When you reach the line containing "No overlap there." in the entries below, start writing out each line exactly, and stop after the line containing "5. Warm matmuls".

Dataset items
>>>

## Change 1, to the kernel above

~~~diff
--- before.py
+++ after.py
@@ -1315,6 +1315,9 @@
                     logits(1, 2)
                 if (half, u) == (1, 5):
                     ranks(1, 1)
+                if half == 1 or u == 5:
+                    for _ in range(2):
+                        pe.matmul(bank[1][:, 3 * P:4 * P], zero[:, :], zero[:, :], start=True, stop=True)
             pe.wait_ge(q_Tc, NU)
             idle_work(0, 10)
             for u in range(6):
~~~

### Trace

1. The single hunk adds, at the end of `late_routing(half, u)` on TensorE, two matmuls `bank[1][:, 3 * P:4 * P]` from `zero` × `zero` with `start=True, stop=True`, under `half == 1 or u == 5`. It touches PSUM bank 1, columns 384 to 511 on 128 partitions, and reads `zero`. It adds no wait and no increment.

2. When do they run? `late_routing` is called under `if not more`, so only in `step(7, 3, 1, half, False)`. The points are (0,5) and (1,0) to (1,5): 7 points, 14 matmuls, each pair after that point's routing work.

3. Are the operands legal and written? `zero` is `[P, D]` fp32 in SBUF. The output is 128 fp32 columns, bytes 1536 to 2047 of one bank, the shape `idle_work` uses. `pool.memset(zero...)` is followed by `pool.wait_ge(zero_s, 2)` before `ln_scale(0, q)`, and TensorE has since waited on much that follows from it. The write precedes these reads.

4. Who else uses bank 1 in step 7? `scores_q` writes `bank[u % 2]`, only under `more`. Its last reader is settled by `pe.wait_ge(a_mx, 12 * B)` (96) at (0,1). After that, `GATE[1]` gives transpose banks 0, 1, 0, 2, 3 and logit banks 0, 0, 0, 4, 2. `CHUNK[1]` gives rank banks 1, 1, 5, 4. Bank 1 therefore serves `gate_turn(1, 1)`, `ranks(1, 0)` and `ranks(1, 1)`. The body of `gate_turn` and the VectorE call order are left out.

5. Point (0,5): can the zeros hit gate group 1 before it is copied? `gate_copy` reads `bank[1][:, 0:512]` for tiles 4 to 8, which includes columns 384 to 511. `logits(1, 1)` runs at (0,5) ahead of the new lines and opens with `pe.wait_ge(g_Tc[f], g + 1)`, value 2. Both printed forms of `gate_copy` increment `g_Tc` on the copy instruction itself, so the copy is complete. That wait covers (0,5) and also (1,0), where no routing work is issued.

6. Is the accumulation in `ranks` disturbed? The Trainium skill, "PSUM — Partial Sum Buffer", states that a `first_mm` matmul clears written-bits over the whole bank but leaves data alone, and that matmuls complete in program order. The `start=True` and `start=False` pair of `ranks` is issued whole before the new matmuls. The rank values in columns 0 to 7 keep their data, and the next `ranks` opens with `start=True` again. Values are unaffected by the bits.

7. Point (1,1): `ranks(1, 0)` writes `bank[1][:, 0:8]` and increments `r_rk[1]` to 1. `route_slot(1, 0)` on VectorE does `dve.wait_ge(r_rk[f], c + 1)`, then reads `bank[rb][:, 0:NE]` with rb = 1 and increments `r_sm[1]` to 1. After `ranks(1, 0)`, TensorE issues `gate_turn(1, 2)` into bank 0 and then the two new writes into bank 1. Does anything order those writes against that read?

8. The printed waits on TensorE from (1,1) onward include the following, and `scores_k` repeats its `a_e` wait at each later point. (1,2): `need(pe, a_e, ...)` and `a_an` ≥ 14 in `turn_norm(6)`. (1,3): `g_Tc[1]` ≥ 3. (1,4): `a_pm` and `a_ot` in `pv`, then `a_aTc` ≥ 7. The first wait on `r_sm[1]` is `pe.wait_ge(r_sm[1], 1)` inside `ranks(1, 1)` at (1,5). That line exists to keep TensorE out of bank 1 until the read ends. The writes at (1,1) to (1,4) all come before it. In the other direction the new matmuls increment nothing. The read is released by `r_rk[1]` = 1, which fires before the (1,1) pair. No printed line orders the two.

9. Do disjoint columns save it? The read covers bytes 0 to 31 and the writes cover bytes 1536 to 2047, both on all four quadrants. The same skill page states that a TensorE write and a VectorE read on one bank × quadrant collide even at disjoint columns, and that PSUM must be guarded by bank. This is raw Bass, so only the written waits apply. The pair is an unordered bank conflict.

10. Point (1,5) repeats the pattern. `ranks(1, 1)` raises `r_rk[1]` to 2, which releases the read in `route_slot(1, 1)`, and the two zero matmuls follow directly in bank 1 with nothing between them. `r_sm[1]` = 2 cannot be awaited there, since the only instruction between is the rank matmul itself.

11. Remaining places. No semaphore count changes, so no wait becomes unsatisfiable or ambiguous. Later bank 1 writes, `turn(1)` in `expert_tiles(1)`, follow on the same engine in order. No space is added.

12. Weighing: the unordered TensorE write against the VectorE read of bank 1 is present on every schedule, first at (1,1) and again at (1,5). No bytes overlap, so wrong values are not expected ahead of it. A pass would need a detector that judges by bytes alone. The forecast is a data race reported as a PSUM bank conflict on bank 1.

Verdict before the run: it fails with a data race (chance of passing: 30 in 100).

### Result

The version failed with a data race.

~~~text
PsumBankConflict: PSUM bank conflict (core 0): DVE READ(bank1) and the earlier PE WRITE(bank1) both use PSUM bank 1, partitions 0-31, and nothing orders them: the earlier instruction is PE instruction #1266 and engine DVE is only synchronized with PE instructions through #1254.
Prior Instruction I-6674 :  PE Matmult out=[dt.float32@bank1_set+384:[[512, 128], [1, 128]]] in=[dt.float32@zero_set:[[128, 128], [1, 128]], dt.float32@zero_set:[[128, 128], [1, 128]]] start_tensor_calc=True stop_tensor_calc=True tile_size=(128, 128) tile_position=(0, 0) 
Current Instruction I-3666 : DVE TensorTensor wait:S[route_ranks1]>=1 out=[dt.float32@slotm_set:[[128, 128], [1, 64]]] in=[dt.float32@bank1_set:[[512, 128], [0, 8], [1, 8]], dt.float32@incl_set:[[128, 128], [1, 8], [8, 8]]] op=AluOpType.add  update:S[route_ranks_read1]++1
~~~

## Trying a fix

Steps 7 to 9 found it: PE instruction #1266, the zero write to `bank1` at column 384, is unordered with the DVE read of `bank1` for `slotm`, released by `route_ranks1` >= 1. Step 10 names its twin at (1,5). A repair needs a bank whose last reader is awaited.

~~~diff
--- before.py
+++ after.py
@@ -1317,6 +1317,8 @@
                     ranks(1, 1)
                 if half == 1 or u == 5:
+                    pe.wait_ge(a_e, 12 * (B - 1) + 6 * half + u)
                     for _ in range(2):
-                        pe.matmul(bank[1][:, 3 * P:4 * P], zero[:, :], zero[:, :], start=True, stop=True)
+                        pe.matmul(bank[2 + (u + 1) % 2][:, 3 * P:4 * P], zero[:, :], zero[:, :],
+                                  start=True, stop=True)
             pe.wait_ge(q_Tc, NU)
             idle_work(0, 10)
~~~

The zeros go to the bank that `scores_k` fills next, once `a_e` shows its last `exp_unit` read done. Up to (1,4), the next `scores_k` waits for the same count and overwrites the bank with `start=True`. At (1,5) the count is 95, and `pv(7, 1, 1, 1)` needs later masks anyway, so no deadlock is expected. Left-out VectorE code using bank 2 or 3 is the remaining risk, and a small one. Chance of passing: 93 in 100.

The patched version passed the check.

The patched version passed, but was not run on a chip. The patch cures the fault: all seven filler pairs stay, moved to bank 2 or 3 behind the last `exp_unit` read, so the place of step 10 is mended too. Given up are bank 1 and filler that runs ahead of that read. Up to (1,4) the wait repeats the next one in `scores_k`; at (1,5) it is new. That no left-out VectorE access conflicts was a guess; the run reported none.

<<<
>>>

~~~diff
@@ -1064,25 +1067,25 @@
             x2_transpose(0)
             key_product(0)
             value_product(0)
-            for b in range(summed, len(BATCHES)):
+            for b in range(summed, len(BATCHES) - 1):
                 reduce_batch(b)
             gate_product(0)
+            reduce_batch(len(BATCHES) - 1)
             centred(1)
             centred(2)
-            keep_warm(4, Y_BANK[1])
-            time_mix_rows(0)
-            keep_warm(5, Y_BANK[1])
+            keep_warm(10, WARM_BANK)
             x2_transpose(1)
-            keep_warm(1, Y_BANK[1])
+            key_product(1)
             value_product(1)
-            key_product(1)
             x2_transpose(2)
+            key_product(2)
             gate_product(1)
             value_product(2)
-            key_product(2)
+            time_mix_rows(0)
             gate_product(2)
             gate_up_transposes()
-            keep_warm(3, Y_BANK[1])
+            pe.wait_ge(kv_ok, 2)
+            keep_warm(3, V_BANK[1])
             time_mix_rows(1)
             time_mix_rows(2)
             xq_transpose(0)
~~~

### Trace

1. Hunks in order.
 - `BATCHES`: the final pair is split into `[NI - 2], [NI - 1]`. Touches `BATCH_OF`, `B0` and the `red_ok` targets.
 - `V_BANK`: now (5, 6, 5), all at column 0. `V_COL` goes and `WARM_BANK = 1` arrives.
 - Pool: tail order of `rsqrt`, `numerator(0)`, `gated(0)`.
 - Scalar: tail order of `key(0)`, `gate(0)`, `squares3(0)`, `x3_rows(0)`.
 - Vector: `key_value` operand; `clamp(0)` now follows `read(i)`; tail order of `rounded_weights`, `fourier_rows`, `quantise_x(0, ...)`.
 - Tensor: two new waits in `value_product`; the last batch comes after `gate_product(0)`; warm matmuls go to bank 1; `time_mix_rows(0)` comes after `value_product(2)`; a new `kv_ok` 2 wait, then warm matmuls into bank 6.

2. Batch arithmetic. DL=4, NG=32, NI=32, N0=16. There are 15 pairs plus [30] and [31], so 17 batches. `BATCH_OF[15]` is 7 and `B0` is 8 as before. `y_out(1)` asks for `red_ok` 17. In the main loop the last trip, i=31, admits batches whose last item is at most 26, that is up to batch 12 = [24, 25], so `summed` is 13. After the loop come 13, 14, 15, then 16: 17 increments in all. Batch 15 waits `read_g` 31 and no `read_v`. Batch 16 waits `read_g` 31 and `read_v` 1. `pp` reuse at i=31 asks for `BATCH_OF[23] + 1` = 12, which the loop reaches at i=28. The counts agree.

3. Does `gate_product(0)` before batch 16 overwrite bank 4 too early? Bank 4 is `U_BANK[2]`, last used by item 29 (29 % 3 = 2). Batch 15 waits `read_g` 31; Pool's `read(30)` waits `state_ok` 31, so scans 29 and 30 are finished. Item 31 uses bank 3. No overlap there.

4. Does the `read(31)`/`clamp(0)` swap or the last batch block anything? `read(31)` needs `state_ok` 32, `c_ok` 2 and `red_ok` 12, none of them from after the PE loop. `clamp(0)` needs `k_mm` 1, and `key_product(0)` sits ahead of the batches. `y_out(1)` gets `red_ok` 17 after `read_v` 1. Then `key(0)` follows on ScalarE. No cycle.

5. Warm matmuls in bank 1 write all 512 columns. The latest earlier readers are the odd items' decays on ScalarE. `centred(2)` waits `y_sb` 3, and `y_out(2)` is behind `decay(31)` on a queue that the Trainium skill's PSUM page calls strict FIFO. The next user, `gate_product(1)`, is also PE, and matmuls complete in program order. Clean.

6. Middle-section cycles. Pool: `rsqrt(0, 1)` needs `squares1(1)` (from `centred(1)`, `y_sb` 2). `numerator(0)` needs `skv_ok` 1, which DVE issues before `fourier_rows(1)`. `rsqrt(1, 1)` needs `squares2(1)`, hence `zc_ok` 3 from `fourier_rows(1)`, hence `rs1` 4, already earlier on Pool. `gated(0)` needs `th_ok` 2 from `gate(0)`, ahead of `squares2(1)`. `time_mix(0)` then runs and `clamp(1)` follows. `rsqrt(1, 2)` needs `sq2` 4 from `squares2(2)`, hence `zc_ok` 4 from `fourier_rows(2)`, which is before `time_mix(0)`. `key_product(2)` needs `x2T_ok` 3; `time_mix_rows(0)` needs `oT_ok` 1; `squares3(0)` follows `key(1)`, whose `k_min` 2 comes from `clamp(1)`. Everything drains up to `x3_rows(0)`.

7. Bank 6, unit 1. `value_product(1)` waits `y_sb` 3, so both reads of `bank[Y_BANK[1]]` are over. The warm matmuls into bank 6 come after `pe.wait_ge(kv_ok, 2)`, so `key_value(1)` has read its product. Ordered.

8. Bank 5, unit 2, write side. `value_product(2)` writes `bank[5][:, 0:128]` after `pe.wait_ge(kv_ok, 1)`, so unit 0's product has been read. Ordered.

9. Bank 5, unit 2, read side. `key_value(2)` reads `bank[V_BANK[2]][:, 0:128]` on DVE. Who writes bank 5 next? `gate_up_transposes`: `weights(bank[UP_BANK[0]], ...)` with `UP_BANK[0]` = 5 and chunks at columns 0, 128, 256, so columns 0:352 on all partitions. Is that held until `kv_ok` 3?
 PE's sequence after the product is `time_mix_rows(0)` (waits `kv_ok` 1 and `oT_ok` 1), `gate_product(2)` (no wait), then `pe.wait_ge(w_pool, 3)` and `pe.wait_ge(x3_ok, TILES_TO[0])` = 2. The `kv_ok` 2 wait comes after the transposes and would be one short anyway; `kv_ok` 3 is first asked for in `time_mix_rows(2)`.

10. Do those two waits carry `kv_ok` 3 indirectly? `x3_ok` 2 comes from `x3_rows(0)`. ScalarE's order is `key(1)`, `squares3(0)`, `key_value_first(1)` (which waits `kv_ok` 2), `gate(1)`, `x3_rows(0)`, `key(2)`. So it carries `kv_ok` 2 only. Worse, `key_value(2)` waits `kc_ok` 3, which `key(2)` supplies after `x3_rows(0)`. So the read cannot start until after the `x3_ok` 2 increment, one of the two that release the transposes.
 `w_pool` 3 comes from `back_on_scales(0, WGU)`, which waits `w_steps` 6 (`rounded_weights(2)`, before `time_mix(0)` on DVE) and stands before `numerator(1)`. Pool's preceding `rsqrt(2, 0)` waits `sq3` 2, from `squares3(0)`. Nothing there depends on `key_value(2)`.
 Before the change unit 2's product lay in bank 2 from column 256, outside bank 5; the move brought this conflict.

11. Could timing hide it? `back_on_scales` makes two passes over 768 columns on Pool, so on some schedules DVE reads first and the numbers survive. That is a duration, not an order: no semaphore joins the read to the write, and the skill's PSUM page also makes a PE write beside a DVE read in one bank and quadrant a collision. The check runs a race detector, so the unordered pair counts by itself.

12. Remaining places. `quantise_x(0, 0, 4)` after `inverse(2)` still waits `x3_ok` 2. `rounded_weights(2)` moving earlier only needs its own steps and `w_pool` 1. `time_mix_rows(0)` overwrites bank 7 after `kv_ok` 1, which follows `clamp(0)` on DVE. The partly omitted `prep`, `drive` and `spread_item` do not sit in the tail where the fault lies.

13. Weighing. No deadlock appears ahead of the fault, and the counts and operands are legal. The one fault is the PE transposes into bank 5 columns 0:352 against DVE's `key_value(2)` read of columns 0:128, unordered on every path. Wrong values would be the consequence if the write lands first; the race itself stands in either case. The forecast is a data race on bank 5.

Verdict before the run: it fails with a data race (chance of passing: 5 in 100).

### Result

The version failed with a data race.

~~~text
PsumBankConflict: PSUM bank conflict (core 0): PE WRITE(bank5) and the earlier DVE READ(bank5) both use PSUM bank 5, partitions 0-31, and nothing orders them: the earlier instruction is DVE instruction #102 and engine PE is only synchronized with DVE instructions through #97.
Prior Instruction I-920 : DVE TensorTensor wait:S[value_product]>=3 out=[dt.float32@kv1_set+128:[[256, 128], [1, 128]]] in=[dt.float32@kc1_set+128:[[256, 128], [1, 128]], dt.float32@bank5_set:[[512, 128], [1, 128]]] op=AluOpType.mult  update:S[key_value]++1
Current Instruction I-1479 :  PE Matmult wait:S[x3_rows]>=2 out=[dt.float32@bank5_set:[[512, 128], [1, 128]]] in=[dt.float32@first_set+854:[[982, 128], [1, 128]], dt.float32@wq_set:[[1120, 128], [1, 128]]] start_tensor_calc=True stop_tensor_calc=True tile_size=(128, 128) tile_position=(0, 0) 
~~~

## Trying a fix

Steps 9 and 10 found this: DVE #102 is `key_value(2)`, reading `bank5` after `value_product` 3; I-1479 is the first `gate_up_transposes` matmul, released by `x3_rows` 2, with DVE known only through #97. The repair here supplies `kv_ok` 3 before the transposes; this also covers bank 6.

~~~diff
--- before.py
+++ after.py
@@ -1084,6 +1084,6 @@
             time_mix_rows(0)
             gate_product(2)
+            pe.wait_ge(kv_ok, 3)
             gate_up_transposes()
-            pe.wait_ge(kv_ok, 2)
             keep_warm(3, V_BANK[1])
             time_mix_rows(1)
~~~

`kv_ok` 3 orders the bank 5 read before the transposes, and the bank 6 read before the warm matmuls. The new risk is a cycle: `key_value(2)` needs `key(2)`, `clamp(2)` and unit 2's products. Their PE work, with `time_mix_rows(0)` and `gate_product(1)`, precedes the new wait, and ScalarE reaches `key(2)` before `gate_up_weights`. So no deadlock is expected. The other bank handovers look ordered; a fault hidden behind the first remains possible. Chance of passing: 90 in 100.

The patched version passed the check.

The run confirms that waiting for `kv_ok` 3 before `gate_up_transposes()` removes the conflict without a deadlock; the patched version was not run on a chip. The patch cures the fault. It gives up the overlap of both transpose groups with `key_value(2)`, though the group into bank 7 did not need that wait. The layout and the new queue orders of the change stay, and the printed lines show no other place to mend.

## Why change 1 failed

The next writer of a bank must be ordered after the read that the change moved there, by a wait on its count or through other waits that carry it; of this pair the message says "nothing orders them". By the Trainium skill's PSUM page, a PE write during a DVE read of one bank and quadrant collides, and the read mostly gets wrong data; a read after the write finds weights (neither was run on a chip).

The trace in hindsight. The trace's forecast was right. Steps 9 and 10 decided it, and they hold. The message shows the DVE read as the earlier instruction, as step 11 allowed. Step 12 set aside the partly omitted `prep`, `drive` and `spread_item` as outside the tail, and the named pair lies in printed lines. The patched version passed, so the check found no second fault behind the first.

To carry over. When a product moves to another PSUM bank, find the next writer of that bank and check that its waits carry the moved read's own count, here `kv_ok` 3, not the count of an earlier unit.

<<<

Response box -
3. Does `gate_product(0)` before batch 16 overwrite bank 4 too early? Bank 4 is `U_BANK[2]`, last used by item 29 (29 % 3 = 2). Batch 15 waits `read_g` 31; Pool's `read(30)` waits `state_ok` 31, so scans 29 and 30 are finished. Item 31 uses bank 3. No overlap there.

4. Does the `read(31)`/`clamp(0)` swap or the last batch block anything? `read(31)` needs `state_ok` 32, `c_ok` 2 and `red_ok` 12, none of them from after the PE loop. `clamp(0)` needs `k_mm` 1, and `key_product(0)` sits ahead of the batches. `y_out(1)` gets `red_ok` 17 after `read_v` 1. Then `key(0)` follows on ScalarE. No cycle.

5. Warm matmuls in bank 1 write all 512 columns. The latest earlier readers are the odd items' decays on ScalarE. `centred(2)` waits `y_sb` 3, and `y_out(2)` is behind `decay(31)` on a queue that the Trainium skill's PSUM page calls strict FIFO. The next user, `gate_product(1)`, is also PE, and matmuls complete in program order. Clean.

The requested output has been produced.